3e. Benchmark — Before & After
Run the selected benchmark prompt through both old and new versions by launching 2 Agent subagents in parallel:
You are testing a Claude Code skill called [SKILL_NAME]. Act as if this skill's instructions are your operating guide. SKILL INSTRUCTIONS: [INSERT SKILL.MD CONTENT — version A or version B] Now execute the following task according to the skill's instructions: [SELECTED BENCHMARK PROMPT] Produce your output following the skill's instructions exactly.
CRITICAL for anti-bias: Randomly assign which version is "A" and which is "B". Do NOT always put old first. Record the mapping but do not tell the Judge.
3f. Judge (Blind A/B)
Launch 1 Agent subagent as a Judge:
You are a Judge comparing two outputs from a Claude Code skill called [SKILL_NAME]. Both were given the same task. The skill's purpose: [SKILL_DESCRIPTION] Version A output: [output A] Version B output: [output B] Step 1 — Instruction compliance: Does each version follow the skill's stated output format and rules? Version A compliance: PASS / FAIL Version B compliance: PASS / FAIL If one FAILS and the other PASSES → the PASS version wins. Skip to verdict. Step 2 — Forced choice: You MUST pick one. No ties allowed. Which version better achieves the skill's purpose? A or B? Return EXACTLY this format: A_COMPLIANCE: PASS or FAIL B_COMPLIANCE: PASS or FAIL WINNER: A or B REASON: [one sentence why]
3g. Keep or Revert
- Map the Judge's winner (A or B) back to old/new using your recorded mapping.
- If a compliance FAIL forced the result, note it.
- If new version wins → KEEP. The edit stays.

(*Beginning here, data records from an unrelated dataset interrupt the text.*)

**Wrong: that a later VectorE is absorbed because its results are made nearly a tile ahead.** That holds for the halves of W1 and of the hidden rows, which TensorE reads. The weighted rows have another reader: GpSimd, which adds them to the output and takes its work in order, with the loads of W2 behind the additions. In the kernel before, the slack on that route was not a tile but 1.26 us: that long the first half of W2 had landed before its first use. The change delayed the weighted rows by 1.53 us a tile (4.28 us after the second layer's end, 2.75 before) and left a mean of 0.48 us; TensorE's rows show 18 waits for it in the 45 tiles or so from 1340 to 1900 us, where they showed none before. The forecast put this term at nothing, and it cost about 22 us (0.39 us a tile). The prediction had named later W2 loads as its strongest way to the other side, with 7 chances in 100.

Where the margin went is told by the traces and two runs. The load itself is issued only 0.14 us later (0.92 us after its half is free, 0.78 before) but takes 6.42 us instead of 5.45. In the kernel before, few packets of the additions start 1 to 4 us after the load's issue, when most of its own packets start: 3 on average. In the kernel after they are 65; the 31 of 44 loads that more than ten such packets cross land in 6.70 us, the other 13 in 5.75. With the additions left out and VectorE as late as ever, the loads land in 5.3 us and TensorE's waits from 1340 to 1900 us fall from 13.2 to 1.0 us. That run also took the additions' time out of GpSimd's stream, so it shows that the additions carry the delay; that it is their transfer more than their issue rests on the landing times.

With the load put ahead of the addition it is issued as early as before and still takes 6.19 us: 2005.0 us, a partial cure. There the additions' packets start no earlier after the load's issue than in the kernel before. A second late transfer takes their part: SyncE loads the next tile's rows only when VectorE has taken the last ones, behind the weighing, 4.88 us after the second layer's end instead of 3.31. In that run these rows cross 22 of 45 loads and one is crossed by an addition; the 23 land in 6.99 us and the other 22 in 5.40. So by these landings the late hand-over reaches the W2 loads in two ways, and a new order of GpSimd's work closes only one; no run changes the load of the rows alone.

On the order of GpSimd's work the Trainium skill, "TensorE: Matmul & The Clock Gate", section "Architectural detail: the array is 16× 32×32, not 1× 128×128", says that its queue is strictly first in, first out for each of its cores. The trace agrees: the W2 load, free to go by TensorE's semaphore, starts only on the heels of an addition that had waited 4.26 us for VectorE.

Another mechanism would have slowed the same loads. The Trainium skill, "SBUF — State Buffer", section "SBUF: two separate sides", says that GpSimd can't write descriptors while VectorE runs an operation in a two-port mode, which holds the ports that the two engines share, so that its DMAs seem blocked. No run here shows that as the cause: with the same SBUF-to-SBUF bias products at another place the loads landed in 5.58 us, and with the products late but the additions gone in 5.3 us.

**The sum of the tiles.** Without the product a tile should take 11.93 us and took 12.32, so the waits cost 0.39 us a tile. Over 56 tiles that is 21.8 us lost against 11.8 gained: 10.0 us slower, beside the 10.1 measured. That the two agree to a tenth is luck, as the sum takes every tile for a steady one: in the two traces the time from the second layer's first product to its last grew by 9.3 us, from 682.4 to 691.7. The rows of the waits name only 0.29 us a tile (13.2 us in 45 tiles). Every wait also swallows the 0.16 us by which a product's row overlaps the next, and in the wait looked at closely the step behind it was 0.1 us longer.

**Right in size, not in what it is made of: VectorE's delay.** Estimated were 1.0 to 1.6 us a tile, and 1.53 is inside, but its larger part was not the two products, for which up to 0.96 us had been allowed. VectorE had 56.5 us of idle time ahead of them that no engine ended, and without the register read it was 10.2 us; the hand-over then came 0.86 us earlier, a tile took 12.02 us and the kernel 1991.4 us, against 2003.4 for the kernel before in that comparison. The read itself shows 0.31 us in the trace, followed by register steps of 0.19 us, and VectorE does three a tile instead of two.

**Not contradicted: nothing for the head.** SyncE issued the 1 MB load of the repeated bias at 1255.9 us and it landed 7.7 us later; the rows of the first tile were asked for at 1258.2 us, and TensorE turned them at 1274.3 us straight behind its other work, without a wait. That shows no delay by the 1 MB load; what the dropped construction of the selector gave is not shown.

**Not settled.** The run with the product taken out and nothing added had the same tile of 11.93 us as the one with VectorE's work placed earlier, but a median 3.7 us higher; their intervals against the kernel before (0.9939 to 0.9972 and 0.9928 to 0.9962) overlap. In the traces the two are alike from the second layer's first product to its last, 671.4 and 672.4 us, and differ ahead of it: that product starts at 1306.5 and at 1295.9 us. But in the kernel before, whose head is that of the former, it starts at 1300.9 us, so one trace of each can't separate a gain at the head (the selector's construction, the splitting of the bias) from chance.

- If old version wins → REVERT. Re-write the old SKILL.md content.
3h. Log Results
Append a line to
evolve-results.tsv:
round skill benchmark flaw category severity verdict reason
If the file doesn't exist, create it with the header row first.
Step 4: Report
After all rounds complete, output a summary:
## 🧬 Evolution Report — [SKILL_NAME] Rounds: N Kept: X improvements Reverted: Y attempts Skipped: Z (too minor) Benchmark coverage: [which prompts were used, how many times each] ### Changes Round 1: ✅ KEEP — [flaw] (benchmark: prompt #2) Round 2: ❌ REVERT — [flaw] (benchmark: prompt #1) Round 3: ⏭️ SKIP — severity 1 ### Kept Changes 1. [description] 2. [description]
Important Rules
- ONE change per round. Never batch multiple fixes.
- Rotate benchmarks. Never use the same benchmark prompt twice in a row.
- Blind judging. Judge never knows which is old vs new. Random A/B assignment.
- No human input during the loop. Fully automated. Report at the end.
- Judge uses forced choice, not scoring. No points, no scales. Just "A or B."
- Revert is not failure. Log it and move on.
- Never modify this file (evolve SKILL.md). Only modify the target skill's SKILL.md.
- Git commit after each KEPT change if in a git repo. Format:
.evolve([skill-name]): [description] - Track previous flaws. Pass the list to Critic to avoid repeats.
Output Language
Match the user's language. Default to the project's CLAUDE.md setting.